The Test Data Management methodology lays a foundation for identifying and generating appropriate datasets for software application testing. Test Data Management (TDM) is critical for Quality Assurance teams to ensure high data quality and expected application performance in production environments. The better a test environment reflects a production environment, the more confident you can be in every release. Test data can either be generated, or obfuscated from the source system. This article walks through common considerations in a test data management implementation.
- Test Data Shape and Size
As any good tester knows, a four hundred test case test plan is not always better than a fifty case test plan. Each test case brings a cost and a diminishing benefit. The same is true of datasets. A five million row data set might not bring more testing value than ten thousand rows.
It is important to identify your testing goals and curate your dataset to meet those goals. Think critically about what characteristics of production data are important to your testing.

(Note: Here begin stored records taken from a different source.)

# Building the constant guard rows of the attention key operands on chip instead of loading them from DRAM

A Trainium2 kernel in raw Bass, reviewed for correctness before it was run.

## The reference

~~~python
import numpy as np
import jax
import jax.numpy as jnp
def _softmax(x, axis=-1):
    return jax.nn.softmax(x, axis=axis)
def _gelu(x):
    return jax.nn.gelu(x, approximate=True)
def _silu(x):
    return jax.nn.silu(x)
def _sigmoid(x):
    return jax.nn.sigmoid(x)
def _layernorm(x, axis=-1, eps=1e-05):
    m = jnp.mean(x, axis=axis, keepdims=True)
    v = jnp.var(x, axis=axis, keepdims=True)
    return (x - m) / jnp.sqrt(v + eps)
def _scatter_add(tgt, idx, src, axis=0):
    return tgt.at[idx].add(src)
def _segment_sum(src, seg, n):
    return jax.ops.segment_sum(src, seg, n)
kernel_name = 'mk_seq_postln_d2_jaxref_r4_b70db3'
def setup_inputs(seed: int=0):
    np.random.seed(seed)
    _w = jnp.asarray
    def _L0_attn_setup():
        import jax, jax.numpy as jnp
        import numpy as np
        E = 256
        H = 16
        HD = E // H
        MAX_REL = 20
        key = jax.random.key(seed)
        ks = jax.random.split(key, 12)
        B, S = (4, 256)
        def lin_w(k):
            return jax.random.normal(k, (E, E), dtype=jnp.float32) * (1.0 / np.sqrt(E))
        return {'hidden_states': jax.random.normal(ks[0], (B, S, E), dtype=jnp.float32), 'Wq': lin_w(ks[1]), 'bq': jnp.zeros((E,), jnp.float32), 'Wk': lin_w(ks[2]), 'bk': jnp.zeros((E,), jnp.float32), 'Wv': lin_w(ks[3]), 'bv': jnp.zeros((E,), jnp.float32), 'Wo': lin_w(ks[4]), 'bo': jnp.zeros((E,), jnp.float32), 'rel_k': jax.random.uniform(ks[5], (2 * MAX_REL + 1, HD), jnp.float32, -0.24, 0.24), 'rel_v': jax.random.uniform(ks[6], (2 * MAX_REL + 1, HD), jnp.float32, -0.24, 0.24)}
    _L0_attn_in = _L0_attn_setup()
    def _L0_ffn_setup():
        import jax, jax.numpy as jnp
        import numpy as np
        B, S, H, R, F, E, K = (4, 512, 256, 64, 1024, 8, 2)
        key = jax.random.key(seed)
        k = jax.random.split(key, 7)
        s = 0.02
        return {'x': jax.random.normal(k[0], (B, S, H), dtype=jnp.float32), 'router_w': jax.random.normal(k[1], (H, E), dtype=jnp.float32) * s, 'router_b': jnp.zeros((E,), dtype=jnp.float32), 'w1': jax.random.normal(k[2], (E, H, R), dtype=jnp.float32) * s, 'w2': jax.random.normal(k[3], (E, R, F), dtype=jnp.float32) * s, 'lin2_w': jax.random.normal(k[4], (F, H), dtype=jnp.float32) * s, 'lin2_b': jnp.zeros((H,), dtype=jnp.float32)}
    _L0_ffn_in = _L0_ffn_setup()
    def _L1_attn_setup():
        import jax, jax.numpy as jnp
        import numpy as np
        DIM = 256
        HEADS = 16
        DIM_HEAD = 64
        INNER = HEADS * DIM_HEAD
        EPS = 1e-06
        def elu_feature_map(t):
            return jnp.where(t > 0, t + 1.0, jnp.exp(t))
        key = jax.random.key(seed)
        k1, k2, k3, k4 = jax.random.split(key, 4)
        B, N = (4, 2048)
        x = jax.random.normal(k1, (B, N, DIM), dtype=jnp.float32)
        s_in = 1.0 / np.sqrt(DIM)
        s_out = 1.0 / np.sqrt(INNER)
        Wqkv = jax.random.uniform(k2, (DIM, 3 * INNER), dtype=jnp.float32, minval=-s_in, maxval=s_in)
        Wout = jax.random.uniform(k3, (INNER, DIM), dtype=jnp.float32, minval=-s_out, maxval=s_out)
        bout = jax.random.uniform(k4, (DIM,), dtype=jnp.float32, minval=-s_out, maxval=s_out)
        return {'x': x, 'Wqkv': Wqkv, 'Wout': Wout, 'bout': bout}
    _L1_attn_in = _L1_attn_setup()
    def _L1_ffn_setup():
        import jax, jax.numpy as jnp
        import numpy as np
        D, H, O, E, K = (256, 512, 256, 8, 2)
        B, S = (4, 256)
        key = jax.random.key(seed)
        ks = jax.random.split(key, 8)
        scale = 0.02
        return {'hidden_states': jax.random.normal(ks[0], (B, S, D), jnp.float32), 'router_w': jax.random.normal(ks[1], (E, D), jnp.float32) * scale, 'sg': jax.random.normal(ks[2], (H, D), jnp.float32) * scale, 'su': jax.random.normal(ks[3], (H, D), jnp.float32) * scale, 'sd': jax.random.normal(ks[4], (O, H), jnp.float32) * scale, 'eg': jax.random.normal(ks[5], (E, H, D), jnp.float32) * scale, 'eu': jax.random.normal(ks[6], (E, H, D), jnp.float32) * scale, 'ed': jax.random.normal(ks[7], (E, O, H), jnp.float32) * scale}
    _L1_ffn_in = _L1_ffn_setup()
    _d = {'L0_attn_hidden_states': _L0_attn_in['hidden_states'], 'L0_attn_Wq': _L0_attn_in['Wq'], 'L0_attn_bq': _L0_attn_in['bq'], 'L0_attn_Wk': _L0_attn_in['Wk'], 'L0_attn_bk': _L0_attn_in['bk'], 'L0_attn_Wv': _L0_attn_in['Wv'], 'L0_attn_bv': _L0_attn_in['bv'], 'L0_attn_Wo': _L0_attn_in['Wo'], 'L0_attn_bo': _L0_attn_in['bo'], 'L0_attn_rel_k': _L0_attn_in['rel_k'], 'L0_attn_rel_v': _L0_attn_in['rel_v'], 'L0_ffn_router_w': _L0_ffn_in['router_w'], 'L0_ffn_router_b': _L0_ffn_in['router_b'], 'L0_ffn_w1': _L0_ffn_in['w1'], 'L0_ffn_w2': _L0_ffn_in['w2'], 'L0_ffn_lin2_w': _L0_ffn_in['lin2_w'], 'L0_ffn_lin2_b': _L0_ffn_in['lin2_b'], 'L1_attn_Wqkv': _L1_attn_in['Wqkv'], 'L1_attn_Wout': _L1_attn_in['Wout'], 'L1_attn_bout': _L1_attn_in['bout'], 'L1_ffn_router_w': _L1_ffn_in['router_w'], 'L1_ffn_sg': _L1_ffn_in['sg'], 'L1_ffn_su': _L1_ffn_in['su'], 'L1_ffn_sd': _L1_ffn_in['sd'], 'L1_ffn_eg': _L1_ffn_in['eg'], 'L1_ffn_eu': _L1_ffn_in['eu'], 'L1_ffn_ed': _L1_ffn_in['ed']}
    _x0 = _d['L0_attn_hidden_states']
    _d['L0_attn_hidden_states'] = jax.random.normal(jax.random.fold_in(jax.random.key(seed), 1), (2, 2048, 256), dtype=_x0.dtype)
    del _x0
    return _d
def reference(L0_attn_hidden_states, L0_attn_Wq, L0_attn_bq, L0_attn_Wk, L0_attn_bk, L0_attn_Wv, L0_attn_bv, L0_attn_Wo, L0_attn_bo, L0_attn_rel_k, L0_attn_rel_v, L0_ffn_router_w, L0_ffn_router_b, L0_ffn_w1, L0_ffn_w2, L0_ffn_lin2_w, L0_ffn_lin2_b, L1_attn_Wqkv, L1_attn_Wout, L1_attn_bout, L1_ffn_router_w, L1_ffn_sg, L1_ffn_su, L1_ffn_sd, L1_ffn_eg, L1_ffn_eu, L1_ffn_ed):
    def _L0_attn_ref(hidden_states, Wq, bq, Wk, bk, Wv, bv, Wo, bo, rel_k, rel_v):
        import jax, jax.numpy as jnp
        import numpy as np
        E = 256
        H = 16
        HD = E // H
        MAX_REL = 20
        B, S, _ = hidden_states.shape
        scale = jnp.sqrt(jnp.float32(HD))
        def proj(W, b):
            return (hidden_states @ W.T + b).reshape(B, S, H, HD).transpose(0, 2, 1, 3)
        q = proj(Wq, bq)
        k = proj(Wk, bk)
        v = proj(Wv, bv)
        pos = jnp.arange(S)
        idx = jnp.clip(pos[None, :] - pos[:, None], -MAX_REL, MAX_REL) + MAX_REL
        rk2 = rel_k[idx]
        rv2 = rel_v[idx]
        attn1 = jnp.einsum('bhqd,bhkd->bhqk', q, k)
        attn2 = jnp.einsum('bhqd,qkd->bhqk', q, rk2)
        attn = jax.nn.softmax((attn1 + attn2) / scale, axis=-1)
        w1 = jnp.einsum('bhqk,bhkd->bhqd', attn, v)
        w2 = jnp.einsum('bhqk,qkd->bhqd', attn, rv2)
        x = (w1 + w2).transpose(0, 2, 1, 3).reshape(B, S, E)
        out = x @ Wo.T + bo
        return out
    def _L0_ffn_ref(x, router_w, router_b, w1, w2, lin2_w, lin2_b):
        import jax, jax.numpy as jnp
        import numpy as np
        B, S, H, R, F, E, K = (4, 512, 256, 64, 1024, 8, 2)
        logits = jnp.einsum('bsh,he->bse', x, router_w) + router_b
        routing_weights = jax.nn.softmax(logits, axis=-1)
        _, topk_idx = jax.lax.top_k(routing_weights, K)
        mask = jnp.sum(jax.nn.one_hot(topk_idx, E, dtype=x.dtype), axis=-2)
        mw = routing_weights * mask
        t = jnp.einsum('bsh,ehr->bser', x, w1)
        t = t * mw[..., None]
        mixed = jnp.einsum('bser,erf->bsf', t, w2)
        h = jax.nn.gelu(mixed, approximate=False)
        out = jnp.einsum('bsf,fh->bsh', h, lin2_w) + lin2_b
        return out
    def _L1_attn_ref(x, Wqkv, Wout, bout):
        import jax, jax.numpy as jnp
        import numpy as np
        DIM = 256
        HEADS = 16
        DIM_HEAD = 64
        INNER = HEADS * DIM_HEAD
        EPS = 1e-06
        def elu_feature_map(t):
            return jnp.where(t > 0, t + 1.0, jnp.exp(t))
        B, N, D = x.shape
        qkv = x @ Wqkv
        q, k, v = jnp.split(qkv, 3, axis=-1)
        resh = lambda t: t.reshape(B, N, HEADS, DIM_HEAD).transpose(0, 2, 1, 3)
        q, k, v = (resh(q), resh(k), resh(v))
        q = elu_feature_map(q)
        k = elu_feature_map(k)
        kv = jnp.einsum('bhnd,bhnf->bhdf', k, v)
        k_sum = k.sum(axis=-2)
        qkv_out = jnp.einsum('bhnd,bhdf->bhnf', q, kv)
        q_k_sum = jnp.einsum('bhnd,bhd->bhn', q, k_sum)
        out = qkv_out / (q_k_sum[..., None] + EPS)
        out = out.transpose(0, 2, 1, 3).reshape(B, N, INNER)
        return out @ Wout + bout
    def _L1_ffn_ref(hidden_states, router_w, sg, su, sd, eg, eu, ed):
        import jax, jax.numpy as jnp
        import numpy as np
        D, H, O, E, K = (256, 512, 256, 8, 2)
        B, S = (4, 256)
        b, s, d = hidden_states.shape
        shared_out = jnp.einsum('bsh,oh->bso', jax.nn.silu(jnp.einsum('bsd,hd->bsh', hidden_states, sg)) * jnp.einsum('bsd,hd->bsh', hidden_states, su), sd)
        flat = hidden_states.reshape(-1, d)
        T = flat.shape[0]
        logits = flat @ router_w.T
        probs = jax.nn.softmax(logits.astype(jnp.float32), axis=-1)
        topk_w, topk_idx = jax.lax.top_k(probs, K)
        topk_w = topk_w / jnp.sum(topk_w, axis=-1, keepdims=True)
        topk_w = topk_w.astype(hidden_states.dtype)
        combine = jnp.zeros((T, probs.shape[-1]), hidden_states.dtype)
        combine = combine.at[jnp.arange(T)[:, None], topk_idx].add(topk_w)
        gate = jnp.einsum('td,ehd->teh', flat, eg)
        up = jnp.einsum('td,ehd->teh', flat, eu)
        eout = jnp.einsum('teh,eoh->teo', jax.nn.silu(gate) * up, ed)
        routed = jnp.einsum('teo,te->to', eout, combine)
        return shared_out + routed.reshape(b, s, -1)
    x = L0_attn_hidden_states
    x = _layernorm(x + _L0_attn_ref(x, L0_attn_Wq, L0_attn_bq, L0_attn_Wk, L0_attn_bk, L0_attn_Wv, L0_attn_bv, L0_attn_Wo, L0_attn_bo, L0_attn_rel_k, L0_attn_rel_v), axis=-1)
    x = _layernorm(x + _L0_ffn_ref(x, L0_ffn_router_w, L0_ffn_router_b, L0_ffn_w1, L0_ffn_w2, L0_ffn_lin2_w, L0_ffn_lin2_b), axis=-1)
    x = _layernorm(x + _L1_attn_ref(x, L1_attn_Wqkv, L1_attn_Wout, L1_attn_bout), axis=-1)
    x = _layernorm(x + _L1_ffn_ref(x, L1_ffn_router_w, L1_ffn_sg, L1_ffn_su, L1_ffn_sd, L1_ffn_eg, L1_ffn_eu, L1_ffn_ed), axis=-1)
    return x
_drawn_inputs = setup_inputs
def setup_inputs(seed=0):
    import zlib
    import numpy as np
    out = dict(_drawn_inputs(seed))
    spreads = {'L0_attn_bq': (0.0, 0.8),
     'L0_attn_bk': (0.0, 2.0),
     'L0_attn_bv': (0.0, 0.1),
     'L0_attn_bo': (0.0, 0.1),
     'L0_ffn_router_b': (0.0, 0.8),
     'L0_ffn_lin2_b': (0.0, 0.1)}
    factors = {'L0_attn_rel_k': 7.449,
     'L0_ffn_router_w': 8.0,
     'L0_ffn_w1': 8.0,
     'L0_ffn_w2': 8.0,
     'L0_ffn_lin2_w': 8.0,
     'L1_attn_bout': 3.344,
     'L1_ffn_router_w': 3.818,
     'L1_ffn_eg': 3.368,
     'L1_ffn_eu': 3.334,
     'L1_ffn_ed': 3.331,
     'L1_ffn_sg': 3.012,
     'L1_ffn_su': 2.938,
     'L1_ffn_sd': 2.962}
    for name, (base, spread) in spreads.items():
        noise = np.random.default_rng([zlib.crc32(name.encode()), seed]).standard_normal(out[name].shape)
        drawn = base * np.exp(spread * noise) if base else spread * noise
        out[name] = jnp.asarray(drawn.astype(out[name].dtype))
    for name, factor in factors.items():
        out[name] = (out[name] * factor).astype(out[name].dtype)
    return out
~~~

If you do not need a data element for your testing, the cost of properly obfuscating it may not be worth it. Some data elements may not be included at all in testing due to legal restrictions or data use agreements. Why take the risk if there is no benefit to your testing? Take what you need and no more. Bonus: it helps save space in your testing environments.
On the other hand, if you are testing performance, the bigger the dataset, the better the results. Testers should determine the correct shape and size of their dataset to achieve their testing goals.
2. Test Data Sources
As you develop your testing strategy, it is important to define your test data source(s). Test data can be obfuscated from the production environment or generated by an outside tool. It is important to identify your testing goals and curate your dataset to meet your needs. As a part of this process, review design assumptions. It would be disheartening to spend time crafting a dataset that does not meet the requirements of your project. Measure twice, cut once.

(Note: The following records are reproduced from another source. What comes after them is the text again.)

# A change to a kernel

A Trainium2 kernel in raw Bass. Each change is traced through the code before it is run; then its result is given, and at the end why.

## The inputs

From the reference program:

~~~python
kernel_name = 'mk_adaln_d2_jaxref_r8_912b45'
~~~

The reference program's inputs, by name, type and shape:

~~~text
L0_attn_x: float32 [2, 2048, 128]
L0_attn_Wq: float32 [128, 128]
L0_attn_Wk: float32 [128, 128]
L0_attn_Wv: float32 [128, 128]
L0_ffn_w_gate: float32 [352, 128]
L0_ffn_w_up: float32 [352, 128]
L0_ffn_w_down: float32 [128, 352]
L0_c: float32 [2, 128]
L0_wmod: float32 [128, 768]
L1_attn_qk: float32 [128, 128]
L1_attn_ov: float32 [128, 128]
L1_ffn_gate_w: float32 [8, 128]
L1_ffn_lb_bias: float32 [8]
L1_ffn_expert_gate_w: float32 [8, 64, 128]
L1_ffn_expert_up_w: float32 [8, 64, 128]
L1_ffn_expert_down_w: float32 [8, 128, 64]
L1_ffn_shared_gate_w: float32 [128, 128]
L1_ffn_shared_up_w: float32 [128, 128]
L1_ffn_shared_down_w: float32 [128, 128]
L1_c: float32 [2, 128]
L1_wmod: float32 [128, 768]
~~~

Let’s look at two different testing examples.
If you are testing data element validations, knowing what values exist in production is crucial to a successful test plan. It is appropriate to pull obfuscated data from the production system to meet this testing goal.
However, if your production environment is a tenth the size you expect it to be in six months, duplicating or generating data that reflects the production data would be more meaningful to meet performance testing needs.

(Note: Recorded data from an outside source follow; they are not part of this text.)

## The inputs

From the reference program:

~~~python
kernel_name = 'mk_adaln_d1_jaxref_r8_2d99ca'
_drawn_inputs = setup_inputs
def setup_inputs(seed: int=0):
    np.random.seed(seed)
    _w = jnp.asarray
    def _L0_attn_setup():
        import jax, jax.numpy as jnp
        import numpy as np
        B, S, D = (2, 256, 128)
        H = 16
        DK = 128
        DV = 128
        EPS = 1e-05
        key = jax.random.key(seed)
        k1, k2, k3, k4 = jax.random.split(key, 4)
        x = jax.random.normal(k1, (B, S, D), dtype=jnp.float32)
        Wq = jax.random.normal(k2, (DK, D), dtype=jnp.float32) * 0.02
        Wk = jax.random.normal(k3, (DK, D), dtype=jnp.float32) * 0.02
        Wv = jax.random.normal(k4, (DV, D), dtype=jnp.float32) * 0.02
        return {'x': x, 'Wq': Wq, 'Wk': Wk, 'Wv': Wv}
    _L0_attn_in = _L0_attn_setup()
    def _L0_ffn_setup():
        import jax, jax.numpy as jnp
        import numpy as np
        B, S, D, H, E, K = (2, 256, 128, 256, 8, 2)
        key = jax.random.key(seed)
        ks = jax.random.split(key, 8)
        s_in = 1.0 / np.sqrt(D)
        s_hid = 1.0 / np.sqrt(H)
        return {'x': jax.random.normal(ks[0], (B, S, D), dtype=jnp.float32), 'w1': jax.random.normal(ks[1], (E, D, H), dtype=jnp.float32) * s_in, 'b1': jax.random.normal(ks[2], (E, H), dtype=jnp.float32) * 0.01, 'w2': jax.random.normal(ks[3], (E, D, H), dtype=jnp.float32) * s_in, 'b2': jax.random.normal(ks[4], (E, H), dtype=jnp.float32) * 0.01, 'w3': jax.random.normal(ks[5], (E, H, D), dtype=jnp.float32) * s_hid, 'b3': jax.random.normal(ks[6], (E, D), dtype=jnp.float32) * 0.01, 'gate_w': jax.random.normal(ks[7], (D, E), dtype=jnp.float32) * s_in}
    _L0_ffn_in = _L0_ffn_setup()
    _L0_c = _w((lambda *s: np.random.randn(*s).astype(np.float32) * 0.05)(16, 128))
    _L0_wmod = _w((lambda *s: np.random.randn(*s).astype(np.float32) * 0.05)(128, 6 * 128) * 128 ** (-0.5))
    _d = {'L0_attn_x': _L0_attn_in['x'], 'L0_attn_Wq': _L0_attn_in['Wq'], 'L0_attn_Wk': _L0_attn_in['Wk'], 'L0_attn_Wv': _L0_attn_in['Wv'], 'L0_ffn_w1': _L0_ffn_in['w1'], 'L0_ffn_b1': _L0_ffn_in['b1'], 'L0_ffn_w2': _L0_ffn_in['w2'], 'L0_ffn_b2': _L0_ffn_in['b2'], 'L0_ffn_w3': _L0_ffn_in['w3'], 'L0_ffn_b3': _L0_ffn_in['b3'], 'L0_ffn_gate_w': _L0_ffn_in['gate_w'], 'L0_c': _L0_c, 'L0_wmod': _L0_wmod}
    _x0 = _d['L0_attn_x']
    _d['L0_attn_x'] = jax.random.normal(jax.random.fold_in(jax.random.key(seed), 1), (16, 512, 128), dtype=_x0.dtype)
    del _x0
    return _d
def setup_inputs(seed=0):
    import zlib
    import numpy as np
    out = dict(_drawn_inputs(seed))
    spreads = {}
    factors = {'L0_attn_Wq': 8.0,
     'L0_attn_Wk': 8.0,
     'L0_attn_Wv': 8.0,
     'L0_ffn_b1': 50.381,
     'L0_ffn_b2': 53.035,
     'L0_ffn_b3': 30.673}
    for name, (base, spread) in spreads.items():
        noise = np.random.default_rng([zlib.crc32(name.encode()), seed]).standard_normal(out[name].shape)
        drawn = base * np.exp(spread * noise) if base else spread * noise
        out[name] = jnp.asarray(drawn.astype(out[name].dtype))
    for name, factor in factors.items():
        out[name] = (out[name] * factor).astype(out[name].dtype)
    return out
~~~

Consider leveraging tools (like Informatica Test Data Management) to generate test data, with options like random, goal-oriented, and pathwise to speed up the process.
3. Obfuscation and Data masking
Certain types of data must be kept in compliance with applicable regulations. Testers can achieve this through Data Masking, the process of creating a “structurally similar but inauthentic version of an organization's data that can be used for purposes such as software testing and user training. The purpose is to protect the actual data while having a functional substitute for occasions when the real data is not required.” (Source: TechTarget.com) Data masking is most commonly performed on the following types of data:
- Personally Identifiable Information (PII)
- Social Security numbers
- Credit Card numbers
4. Data Integrity of your Test Data
As part of the testing process, test data may need to be altered. It is important to back up the initial data set and version copies as you test. That way there is always a source of truth and testers don’t need to go back to the well of production data when they need a new version of the test data set.
The testing needs of your organization will influence your Test Data Management process. Don’t worry about boiling the ocean. Focus on common, recurring test data needs and design a repeatable process around those needs. These considerations will help you understand your organization’s recurring test data needs.